The reconciliation of religion and science has been advancing by leaps and bounds of late, and "Seven Men of Science," all of the foremost rank, recently published a collection of addresses frankly declaring their belief in God, as a fundamental idea underlying scientific study. The record of the old "Conflict" is now ancient history. But this result is not a conclusion. It is only a beginning. The seven scientific leaders, quite in agreement as regards the main proposition, may be groping in various directions in the search for a definite mental picture of the God in whom they believe. Perhaps all would admit that the reality does not lend itself to the formation of a mental picture. Religion reconstructed on scientific principles must build up a conception of Divinity by working from below upward. The earlier fashion attempted to work from above downward. "In the beginning" certain things happened, we were told by teachers who, quite reasonably in dealing with young people, ignored the idea that Eternity has no beginning. But now that embryology must be recognized as a method of creation when we talk about the human form we feel the need of an embryology as applied to planetary creation. And so we come to recognize the subtle, mysterious laws of organic growth not as displacing the Divine creative Will,, but as the agency by which it is fulfilled in physical manifestation.
So by degrees, with help available at the present day, for those especially who realize that human consciousness can be reached by other channels of perception besides the five senses, we reach the idea that Divine agency is worked out through an enormously elaborate and magnificent hierarchy of Spiritual Beings, beyond whom, in dazzling and (as yet) impenetrable mystery, there exists an incomprehensibly sublime Power, of whom the Sun may be thought of as the physical symbol.
In the mental search for God we may pause at this stage of the effort. Human intelligence is more limited in its scope than early philosophers imagined, but is quite limitless as regards its expectations. It presumes to talk about the Divine power which accounts for the whole universe. Distant stars, though to be counted by millions and mostly gigantic compared with the star, or Sun, to which we belong, must come into the same creative scheme as the sparrows in Kensington Gardens . The Sunday School teacher can be content with nothing less than a God who is responsible for the Milky Way as well as for the milky mothers of the field. And medieval painters have even presented us with his portrait. In some foreign gallery I have seen him included in a family group the Father with a long beard is in an armchair with the Third Person of the Trinity as a pigeon perched on the back, and the Son in a chair of somewhat lesser dignity beside him.

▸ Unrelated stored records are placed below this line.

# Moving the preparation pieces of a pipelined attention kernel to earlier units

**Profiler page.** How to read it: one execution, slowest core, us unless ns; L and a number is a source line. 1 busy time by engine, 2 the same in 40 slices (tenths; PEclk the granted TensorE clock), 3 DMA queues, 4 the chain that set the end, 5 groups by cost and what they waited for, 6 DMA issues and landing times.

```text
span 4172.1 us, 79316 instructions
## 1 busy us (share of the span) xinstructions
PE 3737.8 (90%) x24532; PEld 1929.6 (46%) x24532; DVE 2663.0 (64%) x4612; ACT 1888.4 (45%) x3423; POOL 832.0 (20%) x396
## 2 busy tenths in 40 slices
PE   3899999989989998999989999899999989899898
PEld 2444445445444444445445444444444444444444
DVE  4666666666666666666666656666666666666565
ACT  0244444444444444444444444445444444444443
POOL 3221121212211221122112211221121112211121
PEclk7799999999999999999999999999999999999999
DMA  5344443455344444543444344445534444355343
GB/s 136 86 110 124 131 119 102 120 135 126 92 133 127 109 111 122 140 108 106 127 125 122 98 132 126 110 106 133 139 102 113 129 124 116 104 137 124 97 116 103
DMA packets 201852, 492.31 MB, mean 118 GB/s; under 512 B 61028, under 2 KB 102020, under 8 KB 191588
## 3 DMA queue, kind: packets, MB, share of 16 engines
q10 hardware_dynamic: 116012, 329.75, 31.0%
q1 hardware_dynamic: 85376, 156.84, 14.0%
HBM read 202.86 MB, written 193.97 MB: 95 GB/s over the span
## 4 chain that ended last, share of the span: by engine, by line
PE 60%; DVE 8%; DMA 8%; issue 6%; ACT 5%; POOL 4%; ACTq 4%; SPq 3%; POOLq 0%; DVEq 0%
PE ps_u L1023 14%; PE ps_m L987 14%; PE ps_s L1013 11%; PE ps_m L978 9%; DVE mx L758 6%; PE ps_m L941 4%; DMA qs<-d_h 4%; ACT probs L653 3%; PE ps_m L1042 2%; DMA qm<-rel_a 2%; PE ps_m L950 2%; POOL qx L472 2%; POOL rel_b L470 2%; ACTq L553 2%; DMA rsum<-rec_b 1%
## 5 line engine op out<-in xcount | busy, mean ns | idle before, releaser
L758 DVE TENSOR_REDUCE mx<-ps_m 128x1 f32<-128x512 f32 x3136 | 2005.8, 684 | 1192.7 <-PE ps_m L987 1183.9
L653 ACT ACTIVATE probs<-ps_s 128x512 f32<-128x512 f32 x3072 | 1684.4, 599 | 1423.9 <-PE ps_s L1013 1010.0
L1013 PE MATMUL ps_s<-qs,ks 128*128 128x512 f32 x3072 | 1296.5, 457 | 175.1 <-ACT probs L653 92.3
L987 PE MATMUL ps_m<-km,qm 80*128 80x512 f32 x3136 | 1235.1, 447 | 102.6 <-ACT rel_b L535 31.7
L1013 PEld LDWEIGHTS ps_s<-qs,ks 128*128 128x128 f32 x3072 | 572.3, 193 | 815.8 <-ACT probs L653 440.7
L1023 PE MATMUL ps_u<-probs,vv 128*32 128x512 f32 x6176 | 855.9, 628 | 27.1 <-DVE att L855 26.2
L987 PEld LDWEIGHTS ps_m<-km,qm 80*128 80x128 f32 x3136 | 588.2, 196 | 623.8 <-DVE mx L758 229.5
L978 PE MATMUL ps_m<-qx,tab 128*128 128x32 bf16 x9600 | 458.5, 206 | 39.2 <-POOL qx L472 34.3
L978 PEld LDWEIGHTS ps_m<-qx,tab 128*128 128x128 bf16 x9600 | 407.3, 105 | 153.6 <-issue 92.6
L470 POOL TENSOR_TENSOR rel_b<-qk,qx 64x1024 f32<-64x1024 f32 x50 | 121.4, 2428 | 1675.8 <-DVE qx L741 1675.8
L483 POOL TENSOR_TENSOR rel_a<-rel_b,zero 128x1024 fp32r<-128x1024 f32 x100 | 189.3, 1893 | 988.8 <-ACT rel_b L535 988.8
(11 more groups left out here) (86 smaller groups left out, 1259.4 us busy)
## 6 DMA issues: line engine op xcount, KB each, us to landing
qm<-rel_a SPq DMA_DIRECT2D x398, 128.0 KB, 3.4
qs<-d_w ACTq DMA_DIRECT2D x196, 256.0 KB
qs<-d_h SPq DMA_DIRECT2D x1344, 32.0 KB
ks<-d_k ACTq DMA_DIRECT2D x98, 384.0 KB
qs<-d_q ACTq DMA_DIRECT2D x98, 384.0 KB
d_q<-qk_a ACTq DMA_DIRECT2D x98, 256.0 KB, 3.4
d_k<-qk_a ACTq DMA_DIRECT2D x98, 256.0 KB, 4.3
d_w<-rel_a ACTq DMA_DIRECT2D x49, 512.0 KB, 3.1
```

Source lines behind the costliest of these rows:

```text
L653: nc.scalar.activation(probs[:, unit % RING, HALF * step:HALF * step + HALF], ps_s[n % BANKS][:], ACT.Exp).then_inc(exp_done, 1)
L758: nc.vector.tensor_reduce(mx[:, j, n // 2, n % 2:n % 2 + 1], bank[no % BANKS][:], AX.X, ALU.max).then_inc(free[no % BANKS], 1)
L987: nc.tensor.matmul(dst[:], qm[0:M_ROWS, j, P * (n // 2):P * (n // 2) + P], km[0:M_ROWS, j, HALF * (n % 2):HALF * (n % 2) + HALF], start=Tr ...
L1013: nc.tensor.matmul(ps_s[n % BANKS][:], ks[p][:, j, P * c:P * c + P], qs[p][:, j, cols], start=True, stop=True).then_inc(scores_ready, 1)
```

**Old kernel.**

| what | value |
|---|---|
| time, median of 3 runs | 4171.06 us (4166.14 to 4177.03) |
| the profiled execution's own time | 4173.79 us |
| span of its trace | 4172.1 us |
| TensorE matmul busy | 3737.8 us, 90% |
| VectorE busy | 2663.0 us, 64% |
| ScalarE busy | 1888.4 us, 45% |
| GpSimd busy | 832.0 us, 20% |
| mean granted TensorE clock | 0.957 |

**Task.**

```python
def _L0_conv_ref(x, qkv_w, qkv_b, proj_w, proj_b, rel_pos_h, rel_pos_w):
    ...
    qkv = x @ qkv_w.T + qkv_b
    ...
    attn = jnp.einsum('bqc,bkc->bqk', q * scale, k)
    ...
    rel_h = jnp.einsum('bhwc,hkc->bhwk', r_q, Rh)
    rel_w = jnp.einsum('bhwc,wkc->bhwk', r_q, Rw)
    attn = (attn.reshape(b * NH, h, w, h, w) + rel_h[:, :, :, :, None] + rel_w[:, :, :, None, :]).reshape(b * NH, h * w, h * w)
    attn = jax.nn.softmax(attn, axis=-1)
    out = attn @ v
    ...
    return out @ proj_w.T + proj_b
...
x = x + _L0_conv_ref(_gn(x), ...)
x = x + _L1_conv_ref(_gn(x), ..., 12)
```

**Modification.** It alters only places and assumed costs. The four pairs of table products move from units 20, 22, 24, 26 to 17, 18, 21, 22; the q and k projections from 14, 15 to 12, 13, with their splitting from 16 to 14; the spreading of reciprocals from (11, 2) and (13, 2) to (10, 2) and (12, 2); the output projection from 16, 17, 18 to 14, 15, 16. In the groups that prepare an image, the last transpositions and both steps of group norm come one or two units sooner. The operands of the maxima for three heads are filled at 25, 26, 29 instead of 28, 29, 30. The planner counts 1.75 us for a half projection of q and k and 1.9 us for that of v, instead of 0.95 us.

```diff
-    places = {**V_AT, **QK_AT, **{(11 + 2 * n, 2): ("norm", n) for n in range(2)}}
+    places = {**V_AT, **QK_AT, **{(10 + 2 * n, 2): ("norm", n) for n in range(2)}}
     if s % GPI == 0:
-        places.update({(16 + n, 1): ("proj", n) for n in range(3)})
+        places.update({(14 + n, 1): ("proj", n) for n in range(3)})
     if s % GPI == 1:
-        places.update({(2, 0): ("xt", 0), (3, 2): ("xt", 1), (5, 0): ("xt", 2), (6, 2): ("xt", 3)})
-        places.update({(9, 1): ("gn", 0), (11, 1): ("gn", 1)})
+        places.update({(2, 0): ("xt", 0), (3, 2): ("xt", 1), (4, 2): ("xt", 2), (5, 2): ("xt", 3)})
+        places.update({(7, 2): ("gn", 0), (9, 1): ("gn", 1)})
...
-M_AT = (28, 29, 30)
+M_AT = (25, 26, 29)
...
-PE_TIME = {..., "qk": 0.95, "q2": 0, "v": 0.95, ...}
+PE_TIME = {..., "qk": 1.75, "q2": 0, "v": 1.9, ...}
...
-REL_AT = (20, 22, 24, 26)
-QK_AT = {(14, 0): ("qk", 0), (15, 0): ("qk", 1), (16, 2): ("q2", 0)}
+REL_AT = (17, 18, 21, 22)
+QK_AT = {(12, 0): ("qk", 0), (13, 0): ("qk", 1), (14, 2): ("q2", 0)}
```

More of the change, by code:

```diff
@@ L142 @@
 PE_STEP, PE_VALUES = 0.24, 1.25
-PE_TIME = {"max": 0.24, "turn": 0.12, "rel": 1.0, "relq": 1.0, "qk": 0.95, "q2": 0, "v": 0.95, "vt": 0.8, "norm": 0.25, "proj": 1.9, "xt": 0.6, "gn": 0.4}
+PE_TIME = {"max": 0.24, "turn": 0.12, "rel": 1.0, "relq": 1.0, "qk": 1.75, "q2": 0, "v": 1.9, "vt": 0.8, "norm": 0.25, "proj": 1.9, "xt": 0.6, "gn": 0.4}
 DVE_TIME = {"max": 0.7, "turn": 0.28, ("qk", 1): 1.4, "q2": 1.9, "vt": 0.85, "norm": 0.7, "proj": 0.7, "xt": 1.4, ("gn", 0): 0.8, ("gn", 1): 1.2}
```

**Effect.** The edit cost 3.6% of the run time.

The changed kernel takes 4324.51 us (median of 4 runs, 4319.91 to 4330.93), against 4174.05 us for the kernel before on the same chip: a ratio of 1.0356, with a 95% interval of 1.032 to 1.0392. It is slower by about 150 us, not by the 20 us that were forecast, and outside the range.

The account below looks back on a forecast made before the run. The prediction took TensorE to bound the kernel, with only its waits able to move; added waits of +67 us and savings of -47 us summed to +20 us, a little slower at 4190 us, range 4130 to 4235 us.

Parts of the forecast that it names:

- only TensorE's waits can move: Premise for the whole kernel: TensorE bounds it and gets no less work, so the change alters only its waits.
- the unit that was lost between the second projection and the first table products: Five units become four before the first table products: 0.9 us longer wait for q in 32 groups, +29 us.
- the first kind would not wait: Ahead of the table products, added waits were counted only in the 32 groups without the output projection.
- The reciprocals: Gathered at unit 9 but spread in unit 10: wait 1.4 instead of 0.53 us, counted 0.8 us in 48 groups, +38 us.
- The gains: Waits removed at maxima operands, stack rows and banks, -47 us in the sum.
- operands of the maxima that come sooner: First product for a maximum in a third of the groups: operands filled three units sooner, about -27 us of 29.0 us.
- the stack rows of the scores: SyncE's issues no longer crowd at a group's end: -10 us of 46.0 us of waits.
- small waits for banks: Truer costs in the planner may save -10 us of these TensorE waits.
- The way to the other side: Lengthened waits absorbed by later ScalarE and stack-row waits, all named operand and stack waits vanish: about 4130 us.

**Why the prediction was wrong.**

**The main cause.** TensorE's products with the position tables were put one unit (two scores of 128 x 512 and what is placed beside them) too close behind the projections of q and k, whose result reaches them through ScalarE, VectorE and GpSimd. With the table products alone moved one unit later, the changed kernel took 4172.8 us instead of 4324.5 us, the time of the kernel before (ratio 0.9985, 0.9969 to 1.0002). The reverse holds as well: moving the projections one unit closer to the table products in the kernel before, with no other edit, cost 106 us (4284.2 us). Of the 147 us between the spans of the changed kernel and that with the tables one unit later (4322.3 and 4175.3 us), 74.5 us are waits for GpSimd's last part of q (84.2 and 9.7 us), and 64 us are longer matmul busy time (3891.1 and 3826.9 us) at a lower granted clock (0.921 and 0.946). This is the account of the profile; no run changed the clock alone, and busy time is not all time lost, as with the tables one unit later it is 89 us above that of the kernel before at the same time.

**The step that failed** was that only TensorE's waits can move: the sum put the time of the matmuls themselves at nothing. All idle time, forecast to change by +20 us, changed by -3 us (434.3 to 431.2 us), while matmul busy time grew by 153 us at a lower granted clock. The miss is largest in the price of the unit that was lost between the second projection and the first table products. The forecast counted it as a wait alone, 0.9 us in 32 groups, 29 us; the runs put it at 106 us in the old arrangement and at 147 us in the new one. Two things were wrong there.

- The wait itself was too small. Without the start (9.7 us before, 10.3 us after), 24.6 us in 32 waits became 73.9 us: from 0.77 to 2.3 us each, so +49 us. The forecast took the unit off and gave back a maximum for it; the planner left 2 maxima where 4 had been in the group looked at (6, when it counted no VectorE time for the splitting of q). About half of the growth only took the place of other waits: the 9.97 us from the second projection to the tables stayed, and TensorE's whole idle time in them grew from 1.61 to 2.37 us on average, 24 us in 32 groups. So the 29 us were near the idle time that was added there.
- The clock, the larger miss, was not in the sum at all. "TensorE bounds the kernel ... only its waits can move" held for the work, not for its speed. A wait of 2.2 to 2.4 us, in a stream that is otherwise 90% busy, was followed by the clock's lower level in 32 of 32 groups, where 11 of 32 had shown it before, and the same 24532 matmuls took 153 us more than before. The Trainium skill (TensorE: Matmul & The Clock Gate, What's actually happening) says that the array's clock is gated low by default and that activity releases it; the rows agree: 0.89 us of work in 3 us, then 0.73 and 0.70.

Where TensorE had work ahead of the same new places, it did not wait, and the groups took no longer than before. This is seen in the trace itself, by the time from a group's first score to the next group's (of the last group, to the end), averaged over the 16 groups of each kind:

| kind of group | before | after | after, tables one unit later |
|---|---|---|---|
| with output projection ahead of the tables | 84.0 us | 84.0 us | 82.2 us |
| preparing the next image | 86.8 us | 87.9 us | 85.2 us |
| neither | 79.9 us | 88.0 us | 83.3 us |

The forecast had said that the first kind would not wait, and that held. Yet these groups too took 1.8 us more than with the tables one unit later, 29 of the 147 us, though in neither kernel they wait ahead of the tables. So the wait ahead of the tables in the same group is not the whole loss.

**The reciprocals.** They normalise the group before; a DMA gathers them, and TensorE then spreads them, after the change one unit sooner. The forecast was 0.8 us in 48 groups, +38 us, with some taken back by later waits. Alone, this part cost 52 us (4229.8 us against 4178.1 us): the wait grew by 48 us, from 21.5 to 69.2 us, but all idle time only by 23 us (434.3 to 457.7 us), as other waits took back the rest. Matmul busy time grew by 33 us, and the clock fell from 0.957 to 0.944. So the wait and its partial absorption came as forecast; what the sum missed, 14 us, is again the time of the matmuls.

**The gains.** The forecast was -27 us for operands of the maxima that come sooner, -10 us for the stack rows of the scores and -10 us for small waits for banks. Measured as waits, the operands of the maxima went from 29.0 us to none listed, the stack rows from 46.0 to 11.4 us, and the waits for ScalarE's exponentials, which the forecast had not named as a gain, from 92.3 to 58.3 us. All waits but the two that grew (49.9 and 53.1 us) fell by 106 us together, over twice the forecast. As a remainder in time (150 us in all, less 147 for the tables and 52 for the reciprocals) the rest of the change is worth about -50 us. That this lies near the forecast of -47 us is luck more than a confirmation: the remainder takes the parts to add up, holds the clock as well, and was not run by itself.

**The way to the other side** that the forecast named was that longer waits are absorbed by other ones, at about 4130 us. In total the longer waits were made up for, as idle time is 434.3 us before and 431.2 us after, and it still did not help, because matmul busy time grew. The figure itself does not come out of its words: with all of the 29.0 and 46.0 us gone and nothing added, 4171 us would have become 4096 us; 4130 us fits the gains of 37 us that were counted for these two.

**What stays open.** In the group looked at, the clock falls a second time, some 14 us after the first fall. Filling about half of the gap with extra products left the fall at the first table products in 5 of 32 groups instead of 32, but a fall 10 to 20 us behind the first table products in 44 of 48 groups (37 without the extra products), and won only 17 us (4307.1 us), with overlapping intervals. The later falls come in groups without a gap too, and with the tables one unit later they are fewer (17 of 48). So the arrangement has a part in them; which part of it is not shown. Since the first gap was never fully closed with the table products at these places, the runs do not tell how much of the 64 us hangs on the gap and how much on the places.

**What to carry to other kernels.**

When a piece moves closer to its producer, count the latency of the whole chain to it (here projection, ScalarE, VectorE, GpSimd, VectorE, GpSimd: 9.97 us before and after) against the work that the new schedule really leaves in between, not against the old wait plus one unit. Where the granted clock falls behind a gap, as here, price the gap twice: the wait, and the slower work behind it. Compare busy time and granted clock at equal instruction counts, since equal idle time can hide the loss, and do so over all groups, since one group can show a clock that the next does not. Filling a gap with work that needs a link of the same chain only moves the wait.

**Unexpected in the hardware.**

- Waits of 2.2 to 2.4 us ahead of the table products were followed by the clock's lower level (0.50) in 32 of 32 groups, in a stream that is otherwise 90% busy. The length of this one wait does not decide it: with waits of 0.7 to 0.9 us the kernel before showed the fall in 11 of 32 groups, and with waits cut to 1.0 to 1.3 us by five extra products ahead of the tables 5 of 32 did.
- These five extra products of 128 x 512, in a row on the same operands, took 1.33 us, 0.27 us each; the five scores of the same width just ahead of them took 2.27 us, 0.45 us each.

Enlightened members of the English Church would generally be shocked at this grossly materialistic presentation of the Divine Mystery, forgetful of their own declaration of belief that Christ ascended into Heaven and "sitteth on the right hand of God, the Father Almighty." From The Fudge Family in Paris we learn that a certain forcible expression, impossible in English, "doesn't sound half so shocking in French," and on the same principle an idea merely formulated in words that no one stops to invest with a meaning is not half so shocking as the same idea depicted on canvas by means of oil colour.

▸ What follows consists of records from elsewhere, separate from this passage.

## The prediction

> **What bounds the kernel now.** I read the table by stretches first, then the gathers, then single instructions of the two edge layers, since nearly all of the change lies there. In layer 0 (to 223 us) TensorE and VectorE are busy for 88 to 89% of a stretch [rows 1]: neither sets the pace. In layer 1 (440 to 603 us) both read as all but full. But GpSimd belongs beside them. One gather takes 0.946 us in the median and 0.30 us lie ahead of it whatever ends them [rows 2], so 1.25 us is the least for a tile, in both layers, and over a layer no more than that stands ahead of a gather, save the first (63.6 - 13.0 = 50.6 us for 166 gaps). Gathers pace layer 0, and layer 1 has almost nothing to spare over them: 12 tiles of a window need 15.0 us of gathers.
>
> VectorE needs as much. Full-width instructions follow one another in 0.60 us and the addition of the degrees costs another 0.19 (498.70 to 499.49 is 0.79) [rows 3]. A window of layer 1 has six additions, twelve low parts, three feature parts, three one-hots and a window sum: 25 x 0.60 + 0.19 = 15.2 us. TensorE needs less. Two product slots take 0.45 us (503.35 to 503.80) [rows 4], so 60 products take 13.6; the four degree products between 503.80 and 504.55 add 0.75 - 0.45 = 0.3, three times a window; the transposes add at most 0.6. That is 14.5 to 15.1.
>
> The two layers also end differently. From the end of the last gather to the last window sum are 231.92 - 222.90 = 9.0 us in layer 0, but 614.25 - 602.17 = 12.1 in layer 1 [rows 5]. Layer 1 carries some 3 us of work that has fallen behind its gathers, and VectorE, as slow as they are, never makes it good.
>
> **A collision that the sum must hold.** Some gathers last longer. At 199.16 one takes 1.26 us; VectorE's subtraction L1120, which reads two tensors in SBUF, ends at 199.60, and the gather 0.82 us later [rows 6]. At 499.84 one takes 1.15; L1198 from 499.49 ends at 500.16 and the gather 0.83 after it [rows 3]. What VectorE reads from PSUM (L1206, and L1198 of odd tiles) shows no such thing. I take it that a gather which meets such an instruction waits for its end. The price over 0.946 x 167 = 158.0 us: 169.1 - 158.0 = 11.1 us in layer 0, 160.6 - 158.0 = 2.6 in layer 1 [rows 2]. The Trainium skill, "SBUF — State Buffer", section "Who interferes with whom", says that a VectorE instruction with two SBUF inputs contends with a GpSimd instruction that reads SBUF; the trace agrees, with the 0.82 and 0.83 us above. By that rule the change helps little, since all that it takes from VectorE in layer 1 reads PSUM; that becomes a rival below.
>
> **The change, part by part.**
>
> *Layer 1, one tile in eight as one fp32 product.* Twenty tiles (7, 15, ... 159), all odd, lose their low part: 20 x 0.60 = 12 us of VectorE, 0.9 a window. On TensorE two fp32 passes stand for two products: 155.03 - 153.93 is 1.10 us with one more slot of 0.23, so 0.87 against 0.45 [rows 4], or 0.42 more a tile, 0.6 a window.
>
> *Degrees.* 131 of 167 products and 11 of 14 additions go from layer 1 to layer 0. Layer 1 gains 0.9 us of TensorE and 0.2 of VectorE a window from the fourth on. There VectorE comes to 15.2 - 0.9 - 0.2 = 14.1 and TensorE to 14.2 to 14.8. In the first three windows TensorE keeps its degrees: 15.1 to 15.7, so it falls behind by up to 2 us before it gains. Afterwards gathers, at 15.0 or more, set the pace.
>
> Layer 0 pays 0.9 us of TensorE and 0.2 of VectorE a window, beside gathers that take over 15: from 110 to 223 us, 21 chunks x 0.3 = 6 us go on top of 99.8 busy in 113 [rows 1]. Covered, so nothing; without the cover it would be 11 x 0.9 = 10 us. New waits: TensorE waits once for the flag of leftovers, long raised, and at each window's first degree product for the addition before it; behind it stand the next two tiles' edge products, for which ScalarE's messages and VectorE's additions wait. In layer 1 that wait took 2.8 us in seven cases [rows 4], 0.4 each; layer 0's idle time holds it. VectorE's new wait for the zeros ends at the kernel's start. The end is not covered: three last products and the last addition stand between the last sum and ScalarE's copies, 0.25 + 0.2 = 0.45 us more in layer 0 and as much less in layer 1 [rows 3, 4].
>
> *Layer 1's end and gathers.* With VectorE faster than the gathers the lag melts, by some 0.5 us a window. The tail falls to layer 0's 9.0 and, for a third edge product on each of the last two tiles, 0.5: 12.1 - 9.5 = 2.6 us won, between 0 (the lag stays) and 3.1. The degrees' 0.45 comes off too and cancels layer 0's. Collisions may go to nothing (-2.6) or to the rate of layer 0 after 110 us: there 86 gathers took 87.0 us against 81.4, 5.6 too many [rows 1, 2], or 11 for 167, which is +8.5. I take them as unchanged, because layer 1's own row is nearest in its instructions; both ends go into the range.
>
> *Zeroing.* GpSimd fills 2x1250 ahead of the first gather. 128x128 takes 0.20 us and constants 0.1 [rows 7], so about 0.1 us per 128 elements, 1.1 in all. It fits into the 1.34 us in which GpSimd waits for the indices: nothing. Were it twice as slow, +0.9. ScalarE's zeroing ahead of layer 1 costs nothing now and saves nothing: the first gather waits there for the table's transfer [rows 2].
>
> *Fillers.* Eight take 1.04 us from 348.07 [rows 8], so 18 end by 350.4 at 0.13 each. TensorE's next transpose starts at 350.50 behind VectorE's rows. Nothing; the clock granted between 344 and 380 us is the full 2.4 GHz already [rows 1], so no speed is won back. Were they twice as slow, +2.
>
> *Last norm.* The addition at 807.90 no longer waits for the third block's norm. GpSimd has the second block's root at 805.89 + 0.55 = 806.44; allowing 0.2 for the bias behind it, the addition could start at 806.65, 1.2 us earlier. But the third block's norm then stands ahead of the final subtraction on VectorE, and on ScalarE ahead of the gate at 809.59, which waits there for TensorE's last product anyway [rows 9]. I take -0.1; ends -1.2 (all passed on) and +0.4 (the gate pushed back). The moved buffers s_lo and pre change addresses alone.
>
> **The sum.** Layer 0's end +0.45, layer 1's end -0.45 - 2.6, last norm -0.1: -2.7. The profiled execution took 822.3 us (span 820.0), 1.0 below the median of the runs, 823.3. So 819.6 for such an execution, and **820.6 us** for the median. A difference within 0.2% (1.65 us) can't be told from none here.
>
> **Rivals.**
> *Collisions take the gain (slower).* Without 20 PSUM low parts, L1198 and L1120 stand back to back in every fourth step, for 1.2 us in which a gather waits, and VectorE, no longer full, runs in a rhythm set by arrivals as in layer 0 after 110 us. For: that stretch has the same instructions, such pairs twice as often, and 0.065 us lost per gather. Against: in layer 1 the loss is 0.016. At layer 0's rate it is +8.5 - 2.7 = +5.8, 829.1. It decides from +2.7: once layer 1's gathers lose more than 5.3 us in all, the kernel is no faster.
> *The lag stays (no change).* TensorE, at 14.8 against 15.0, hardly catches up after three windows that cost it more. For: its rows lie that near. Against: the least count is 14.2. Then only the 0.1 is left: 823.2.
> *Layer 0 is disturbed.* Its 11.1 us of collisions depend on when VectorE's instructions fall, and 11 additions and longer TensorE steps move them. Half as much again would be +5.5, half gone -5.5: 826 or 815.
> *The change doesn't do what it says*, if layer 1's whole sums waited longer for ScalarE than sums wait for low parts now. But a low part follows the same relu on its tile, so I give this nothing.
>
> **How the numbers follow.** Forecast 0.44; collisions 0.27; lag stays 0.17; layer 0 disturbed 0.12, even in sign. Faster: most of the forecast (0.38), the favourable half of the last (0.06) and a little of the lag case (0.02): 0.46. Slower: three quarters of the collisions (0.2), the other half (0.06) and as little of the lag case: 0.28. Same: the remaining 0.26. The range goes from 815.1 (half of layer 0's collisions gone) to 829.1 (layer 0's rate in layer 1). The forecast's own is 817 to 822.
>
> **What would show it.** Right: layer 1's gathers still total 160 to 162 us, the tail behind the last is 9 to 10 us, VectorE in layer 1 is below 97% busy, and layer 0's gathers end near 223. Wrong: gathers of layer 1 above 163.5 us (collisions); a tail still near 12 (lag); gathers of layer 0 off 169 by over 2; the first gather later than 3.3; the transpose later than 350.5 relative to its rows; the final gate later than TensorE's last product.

In the days of the old "Conflict" those who dealt with it Draper and others dwelt especially on the savage ferocity with which the early Church endeavoured to stifle astronomical discovery. Faith, at that time, might have been correctly described as "the faculty that enables, us to believe what we know to be untrue." It was endangered by the astronomical emphasis of the untruthfulness in question, but in the long run, as astronomy held the field, faith fell into line with discovery, and in spite of ecclesiastical opposition became ennobled in character. The God of a Semitic tribe might with an effort of imagination be fitted into an armchair. The God of a Solar System, including a central Sun many thousand times bigger than the Earth and the orbit of Neptune thousands of million miles in diameter was in a different order of magnitude. And if we attempt to strain imagination by looking upward in thought at that inconceivable splendour, we may realize the futility of the effort by attempting to gaze directly with open eyes on a fine day at the physical Sun. Human sight will not tolerate the unveiled light. Human understanding will not bring the God-idea, once cleared of blundering theology, to a definite focus.